Some entrepreneurs become disillusioned with the benefits of marketing and think that it brings only problems. This opinion is formed due to the fact that businessmen do not want to delve into the work of marketers. What for? I hired a specialist, entrusted him with all marketing tasks – and went to do other more important things.
But you need to control the work of your employees, even if they are professionals. And in order to keep everything under control, you need to understand what exactly the employees are doing.

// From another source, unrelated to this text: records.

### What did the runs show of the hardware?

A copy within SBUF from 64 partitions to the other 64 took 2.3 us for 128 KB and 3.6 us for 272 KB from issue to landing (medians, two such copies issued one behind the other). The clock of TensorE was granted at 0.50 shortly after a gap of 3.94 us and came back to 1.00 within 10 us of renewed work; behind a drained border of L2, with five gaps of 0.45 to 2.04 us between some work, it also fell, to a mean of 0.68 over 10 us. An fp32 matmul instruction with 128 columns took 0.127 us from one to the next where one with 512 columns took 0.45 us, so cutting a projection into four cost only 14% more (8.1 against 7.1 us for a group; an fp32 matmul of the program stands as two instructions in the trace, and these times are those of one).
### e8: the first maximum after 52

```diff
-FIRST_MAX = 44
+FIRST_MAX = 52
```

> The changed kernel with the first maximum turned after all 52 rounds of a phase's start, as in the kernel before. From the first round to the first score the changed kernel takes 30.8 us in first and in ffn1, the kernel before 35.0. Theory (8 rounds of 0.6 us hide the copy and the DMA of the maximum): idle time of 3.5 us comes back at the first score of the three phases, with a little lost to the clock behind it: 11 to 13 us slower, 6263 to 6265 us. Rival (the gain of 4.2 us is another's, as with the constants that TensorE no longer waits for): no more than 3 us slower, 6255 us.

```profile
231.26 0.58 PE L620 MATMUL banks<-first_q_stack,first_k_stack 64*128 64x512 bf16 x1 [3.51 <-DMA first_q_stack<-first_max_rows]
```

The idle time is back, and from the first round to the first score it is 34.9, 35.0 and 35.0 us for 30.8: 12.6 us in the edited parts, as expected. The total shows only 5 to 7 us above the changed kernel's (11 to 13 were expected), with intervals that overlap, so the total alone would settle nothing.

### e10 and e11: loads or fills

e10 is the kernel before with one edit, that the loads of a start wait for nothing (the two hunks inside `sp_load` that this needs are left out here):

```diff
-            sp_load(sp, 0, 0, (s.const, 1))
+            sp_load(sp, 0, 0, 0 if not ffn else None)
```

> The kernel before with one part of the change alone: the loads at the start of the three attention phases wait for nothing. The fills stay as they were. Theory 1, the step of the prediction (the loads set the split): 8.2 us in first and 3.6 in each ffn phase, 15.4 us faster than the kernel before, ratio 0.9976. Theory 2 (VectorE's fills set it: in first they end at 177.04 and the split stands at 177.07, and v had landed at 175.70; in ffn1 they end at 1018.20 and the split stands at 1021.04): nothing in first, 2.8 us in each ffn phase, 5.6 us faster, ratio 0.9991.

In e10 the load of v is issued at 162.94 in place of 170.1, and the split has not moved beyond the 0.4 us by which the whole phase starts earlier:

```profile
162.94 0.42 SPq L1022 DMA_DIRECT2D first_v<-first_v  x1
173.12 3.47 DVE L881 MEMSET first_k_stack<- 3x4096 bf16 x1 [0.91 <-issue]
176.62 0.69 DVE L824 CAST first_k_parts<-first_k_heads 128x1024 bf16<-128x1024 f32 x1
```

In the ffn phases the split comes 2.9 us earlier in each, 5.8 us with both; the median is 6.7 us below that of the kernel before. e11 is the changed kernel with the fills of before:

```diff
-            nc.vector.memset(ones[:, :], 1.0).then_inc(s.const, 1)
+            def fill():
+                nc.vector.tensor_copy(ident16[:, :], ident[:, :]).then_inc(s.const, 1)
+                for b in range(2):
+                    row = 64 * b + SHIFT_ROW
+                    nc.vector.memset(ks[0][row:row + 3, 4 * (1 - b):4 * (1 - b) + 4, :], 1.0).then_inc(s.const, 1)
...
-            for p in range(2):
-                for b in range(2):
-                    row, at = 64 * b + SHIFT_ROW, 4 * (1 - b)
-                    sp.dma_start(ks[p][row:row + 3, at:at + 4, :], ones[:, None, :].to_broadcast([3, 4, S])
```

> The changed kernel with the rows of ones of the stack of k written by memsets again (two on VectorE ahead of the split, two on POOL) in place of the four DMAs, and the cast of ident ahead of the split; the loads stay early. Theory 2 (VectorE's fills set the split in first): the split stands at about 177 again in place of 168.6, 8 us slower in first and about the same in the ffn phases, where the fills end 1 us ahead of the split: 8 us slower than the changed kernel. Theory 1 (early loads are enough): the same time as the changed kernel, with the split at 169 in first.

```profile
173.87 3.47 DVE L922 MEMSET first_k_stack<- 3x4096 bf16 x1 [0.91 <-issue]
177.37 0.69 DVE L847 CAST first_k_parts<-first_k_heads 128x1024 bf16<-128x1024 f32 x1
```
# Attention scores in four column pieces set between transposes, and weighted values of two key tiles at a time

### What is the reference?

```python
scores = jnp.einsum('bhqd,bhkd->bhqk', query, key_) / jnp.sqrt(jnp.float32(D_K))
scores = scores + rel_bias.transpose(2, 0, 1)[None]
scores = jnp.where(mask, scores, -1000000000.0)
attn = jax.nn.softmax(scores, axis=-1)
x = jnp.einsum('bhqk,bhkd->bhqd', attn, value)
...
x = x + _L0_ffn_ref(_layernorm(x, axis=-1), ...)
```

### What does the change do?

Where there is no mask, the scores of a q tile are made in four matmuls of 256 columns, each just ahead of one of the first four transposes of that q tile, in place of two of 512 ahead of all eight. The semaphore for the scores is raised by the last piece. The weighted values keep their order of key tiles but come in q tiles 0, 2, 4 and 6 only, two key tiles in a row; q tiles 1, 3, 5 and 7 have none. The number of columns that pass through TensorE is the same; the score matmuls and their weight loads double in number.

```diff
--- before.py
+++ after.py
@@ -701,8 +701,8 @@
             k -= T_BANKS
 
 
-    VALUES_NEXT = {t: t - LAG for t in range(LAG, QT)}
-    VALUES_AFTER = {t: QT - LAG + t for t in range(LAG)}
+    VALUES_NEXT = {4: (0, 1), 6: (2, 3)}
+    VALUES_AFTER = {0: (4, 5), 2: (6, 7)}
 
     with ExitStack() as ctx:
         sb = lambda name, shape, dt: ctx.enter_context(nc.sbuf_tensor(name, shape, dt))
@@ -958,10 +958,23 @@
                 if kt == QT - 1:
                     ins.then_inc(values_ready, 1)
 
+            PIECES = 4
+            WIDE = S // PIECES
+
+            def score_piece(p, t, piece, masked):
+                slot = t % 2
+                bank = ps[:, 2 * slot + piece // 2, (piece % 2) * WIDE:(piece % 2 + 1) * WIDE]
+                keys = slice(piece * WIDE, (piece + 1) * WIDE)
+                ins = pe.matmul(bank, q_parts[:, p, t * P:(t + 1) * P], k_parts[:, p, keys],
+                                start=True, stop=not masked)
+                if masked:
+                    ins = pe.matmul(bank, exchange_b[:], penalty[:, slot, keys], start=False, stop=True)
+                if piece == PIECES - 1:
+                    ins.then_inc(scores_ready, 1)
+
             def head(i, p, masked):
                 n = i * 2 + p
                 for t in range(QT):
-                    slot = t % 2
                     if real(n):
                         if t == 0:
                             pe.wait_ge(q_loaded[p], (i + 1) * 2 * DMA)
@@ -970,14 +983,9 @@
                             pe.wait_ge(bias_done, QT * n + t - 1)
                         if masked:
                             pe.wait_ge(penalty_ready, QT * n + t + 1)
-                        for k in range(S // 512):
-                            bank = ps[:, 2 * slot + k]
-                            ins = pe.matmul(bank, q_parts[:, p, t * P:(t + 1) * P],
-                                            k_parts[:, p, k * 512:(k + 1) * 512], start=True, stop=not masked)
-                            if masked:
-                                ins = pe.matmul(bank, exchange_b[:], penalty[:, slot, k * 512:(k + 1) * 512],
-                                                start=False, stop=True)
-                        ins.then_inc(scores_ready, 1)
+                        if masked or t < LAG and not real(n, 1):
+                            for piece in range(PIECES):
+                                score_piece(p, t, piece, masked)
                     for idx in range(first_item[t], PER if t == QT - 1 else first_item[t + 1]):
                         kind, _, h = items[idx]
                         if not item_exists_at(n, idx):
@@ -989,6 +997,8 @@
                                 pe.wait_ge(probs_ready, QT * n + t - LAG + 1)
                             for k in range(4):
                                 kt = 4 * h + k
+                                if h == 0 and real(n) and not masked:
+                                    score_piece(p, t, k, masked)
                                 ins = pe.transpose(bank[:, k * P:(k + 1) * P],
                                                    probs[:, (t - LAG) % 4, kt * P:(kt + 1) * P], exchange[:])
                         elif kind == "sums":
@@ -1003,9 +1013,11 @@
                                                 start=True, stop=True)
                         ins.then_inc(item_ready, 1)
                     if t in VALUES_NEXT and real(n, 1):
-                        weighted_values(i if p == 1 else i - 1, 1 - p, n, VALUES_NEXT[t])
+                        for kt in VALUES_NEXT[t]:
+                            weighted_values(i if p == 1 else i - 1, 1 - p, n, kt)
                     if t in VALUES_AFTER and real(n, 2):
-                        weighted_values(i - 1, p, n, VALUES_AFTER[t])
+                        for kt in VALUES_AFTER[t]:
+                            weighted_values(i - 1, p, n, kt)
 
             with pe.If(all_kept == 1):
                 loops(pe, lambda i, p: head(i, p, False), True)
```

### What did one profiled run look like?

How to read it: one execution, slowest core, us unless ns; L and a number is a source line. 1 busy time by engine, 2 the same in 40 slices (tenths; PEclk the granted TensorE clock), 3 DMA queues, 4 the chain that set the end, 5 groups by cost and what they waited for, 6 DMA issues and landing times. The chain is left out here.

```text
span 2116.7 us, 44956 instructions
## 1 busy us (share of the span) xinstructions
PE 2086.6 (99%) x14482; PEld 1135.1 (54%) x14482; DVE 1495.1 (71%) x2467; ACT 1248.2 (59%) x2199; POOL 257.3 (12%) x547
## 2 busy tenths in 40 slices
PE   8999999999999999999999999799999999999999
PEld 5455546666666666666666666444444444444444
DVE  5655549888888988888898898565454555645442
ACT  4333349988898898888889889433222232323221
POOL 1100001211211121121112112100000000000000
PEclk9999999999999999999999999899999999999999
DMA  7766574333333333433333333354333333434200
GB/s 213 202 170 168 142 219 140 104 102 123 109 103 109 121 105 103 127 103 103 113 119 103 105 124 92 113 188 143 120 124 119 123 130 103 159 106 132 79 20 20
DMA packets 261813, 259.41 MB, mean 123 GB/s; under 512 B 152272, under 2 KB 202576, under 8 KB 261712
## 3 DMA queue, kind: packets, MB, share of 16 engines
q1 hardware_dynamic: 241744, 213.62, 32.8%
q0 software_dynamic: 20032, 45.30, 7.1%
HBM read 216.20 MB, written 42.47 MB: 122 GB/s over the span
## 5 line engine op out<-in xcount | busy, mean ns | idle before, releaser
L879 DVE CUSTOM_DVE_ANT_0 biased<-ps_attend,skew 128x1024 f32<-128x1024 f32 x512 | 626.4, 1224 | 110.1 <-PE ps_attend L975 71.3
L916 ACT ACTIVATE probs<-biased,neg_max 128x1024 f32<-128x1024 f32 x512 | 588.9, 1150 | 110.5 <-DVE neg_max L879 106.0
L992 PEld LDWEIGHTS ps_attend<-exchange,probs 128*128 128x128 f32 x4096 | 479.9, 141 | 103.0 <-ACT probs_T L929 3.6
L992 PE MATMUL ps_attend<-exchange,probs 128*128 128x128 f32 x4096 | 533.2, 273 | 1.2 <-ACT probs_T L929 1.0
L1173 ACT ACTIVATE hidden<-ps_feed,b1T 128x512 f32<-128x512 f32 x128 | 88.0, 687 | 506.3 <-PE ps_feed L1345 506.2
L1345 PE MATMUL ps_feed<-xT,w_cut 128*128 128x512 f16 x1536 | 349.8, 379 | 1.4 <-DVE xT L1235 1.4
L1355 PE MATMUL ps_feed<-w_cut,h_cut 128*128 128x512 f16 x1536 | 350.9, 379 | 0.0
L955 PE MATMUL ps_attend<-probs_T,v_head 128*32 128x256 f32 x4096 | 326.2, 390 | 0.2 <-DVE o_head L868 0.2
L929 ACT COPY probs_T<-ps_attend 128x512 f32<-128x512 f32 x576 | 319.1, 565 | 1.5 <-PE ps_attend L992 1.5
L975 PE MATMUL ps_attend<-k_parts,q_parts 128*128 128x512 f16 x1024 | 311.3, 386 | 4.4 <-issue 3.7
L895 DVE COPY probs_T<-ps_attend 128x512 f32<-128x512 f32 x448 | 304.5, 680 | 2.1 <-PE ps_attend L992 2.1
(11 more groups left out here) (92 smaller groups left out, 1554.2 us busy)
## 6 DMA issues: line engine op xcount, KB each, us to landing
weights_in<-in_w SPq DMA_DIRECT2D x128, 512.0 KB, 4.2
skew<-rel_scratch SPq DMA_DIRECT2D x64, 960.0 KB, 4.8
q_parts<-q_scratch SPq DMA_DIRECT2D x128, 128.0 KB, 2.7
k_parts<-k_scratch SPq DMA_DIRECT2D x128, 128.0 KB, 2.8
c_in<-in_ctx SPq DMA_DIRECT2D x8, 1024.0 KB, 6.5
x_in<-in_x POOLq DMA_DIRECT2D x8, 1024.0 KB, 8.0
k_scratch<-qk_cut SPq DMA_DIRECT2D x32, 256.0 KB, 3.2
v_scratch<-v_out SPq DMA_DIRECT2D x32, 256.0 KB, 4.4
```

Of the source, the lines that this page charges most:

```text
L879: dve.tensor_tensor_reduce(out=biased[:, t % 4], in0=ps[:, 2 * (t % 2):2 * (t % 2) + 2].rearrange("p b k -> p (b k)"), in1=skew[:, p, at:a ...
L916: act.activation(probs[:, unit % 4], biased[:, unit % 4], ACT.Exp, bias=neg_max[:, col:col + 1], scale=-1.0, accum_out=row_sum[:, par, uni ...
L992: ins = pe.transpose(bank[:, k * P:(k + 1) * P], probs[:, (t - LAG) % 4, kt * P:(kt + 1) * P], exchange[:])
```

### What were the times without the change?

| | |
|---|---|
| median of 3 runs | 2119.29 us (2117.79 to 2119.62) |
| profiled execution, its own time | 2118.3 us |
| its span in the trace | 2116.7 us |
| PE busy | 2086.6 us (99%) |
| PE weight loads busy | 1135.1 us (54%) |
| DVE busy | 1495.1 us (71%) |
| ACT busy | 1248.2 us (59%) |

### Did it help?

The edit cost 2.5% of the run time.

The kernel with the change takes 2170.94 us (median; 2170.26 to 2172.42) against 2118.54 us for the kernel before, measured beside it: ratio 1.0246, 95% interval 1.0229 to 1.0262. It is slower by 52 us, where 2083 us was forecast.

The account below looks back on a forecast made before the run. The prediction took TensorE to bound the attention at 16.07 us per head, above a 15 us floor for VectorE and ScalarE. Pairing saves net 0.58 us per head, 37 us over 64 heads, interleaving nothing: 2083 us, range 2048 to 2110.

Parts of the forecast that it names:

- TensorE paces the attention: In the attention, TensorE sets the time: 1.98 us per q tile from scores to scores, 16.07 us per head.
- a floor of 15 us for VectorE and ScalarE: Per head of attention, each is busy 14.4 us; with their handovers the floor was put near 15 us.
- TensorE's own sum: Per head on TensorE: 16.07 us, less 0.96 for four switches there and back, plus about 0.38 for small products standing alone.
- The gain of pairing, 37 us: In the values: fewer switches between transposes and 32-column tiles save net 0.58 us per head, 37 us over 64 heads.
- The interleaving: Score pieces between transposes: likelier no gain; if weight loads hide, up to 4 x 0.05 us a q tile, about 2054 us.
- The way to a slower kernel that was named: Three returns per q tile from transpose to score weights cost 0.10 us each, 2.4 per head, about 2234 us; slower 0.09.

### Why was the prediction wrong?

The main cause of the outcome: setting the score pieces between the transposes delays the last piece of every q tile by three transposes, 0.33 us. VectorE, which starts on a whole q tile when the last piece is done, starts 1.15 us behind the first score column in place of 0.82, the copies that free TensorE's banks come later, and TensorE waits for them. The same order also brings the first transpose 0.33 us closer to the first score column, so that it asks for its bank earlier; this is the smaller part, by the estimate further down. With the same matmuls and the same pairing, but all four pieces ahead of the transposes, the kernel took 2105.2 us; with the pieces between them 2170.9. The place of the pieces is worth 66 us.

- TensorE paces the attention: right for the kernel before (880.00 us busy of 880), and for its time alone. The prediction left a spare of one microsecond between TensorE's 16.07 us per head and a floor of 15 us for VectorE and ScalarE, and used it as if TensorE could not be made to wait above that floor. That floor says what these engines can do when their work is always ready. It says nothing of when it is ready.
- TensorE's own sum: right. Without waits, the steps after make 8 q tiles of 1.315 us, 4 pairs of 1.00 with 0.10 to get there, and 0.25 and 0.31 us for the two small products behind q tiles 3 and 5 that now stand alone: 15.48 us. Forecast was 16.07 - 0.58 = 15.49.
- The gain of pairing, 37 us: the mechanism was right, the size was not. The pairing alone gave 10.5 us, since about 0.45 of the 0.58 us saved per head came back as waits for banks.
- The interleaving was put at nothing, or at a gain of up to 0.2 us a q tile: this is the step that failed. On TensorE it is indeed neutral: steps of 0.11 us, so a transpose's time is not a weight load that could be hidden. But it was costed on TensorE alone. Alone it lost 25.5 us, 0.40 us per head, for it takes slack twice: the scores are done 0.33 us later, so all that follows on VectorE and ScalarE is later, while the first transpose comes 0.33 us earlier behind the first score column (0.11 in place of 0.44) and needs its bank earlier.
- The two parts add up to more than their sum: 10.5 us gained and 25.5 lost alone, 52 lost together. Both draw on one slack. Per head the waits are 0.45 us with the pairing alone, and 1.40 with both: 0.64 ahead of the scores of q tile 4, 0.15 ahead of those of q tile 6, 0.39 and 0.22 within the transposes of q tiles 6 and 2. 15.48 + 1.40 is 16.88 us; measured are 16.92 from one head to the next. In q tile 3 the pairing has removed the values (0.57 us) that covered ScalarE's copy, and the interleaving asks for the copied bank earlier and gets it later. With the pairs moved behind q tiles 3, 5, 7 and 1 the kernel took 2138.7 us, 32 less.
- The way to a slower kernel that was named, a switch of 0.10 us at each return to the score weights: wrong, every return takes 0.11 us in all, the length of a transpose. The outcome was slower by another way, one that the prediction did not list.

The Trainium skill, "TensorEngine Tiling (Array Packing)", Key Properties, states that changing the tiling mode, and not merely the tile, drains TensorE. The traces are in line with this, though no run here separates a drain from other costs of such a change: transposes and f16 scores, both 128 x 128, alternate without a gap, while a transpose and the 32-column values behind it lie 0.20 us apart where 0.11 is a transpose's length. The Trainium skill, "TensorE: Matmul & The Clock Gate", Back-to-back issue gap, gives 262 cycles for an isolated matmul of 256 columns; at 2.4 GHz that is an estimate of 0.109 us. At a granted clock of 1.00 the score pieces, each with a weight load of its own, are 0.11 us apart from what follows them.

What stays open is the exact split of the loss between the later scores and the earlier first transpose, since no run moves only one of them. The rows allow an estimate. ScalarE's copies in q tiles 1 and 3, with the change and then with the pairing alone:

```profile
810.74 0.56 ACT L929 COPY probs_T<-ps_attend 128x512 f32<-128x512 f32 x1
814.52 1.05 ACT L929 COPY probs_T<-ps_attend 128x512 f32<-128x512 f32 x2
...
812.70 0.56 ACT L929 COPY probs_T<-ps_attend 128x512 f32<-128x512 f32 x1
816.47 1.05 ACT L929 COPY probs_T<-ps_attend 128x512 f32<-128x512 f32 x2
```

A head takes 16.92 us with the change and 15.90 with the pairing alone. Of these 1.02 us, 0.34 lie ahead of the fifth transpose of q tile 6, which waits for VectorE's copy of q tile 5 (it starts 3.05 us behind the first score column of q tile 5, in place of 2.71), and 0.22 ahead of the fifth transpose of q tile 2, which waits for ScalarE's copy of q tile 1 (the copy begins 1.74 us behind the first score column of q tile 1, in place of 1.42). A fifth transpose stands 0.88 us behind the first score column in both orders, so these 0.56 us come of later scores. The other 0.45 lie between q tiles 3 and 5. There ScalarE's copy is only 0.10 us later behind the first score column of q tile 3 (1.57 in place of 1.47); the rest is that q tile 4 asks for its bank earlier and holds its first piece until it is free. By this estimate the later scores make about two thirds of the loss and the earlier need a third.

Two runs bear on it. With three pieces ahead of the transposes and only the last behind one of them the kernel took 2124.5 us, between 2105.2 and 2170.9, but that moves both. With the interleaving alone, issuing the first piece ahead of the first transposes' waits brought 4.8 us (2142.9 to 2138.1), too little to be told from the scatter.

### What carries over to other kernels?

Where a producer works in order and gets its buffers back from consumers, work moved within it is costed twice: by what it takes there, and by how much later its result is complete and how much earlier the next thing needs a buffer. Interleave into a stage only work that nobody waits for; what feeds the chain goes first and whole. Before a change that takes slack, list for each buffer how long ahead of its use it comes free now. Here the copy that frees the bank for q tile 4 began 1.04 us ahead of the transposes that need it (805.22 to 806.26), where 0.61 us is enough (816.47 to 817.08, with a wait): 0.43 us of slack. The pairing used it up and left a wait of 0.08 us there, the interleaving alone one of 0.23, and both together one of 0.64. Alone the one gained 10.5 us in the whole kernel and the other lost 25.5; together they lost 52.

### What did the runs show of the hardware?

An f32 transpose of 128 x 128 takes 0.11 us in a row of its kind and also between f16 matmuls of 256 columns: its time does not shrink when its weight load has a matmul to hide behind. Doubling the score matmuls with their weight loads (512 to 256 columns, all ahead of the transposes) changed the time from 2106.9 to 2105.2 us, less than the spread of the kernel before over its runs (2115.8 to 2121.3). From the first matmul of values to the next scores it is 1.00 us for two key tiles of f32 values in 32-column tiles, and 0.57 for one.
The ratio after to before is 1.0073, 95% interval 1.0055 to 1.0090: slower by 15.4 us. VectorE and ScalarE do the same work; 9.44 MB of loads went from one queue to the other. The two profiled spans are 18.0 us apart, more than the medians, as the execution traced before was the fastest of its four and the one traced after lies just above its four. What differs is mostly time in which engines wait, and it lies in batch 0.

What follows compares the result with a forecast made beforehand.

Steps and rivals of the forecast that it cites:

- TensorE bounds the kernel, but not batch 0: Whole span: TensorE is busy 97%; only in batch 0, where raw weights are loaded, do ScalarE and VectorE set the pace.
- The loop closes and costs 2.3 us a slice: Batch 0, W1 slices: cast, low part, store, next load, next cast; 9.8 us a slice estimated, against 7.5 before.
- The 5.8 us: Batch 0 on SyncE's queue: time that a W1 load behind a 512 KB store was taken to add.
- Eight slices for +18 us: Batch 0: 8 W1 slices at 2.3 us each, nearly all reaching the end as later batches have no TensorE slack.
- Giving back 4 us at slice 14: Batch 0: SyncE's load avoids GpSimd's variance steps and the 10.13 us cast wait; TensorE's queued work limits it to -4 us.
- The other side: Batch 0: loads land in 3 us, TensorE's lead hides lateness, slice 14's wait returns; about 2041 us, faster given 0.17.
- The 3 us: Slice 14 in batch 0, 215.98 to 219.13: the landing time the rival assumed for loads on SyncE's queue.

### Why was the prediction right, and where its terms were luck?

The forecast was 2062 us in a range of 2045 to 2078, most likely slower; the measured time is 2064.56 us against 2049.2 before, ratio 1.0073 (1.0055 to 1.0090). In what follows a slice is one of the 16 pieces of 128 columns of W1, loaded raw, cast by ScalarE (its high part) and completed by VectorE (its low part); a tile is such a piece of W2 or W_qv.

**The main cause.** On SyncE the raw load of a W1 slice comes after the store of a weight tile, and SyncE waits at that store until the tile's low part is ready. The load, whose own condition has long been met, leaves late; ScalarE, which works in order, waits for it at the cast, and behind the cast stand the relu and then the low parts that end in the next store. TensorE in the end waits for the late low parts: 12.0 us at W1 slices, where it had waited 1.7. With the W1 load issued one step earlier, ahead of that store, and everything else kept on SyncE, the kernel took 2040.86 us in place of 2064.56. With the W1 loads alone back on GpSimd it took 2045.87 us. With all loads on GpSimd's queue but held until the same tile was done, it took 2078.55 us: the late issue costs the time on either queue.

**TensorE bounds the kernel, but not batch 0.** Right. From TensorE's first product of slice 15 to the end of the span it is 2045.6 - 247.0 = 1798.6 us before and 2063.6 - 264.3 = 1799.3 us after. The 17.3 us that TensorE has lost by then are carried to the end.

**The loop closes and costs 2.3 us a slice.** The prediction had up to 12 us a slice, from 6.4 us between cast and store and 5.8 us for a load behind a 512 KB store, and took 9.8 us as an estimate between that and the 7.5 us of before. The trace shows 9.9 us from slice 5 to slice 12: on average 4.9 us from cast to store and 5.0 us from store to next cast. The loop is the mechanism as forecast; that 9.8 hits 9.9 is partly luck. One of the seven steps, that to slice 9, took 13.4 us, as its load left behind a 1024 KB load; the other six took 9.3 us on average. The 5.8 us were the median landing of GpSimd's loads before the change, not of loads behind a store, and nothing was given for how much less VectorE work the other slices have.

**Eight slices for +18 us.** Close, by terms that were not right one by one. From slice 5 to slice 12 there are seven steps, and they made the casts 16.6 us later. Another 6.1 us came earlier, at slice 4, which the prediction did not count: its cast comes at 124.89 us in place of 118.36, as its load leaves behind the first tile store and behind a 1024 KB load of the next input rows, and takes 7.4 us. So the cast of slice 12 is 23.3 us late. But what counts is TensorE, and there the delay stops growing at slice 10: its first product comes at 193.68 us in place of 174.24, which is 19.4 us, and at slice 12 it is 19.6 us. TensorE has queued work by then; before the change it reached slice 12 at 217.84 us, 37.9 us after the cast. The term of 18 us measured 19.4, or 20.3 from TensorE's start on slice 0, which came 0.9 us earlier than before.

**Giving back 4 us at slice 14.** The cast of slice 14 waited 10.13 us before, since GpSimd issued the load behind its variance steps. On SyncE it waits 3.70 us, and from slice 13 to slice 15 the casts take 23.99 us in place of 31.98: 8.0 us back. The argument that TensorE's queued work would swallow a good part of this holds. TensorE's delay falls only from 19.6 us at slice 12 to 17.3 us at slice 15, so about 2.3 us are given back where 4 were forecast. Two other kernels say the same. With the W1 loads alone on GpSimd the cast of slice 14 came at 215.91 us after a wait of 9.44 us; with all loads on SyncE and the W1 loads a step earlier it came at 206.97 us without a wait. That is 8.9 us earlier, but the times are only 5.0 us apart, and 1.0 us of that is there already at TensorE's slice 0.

In this article, we will tell you about the important metrics that marketers use – CAC (customer acquisition cost) and LTV (customer lifetime value). Get comfortable, we’re about to start.
Customers cheap, buy!
Customers are not cakes, and no one sells them on the market. If you want to get a client, then you need to spend a lot of effort and money. CAC (Customer Acquisition Cost) helps you understand how much a new customer has cost you.
In other words, customer acquisition cost is the total amount spent to get one customer interested. Thanks to this metric, you can conclude whether your business model is viable and what adjustments it needs.
Your own marketer
How to calculate SAS? Of course, it’s easier than ever to contact your marketer and ask him to provide the numbers. But that’s not why you’re reading our blog, right? You can and should calculate the cost of acquiring a clientyourself. To do this, you need to take accurate data from the CRM system (do you have one?). To calculate the CAC, divide the sum of all expenses by the number of customers that you managed to attract.
But remember that such a formula is not ideal, if you need more informative data, then you will have to take into account other factors. In this case, you still have to contact a marketer. Oh, and don’t forget one more thing: the average cost of customer acquisition directly depends on the price of the service you advertise: the more expensive it is, the higher the advertising costs will be.
Happy Lifetime Clients
If customers like everything, then they will constantly buy from you, but hardly throughout their lives. The Customer Lifetime Value (LTV) indicator is not exactly about this, although it is translated precisely as the lifetime value of a customer. However, domestic marketers often use the term “customer lifetime value”. LTV shows the profit from the attracted client for all the time while he stays with you.
LTV is calculated as follows: the total profit must be divided by the number of buyers. In this case, it is necessary to take figures only for the same period of time. Let’s say you earned 15,000,000 rubles in a year, and 1,000 clients used your services.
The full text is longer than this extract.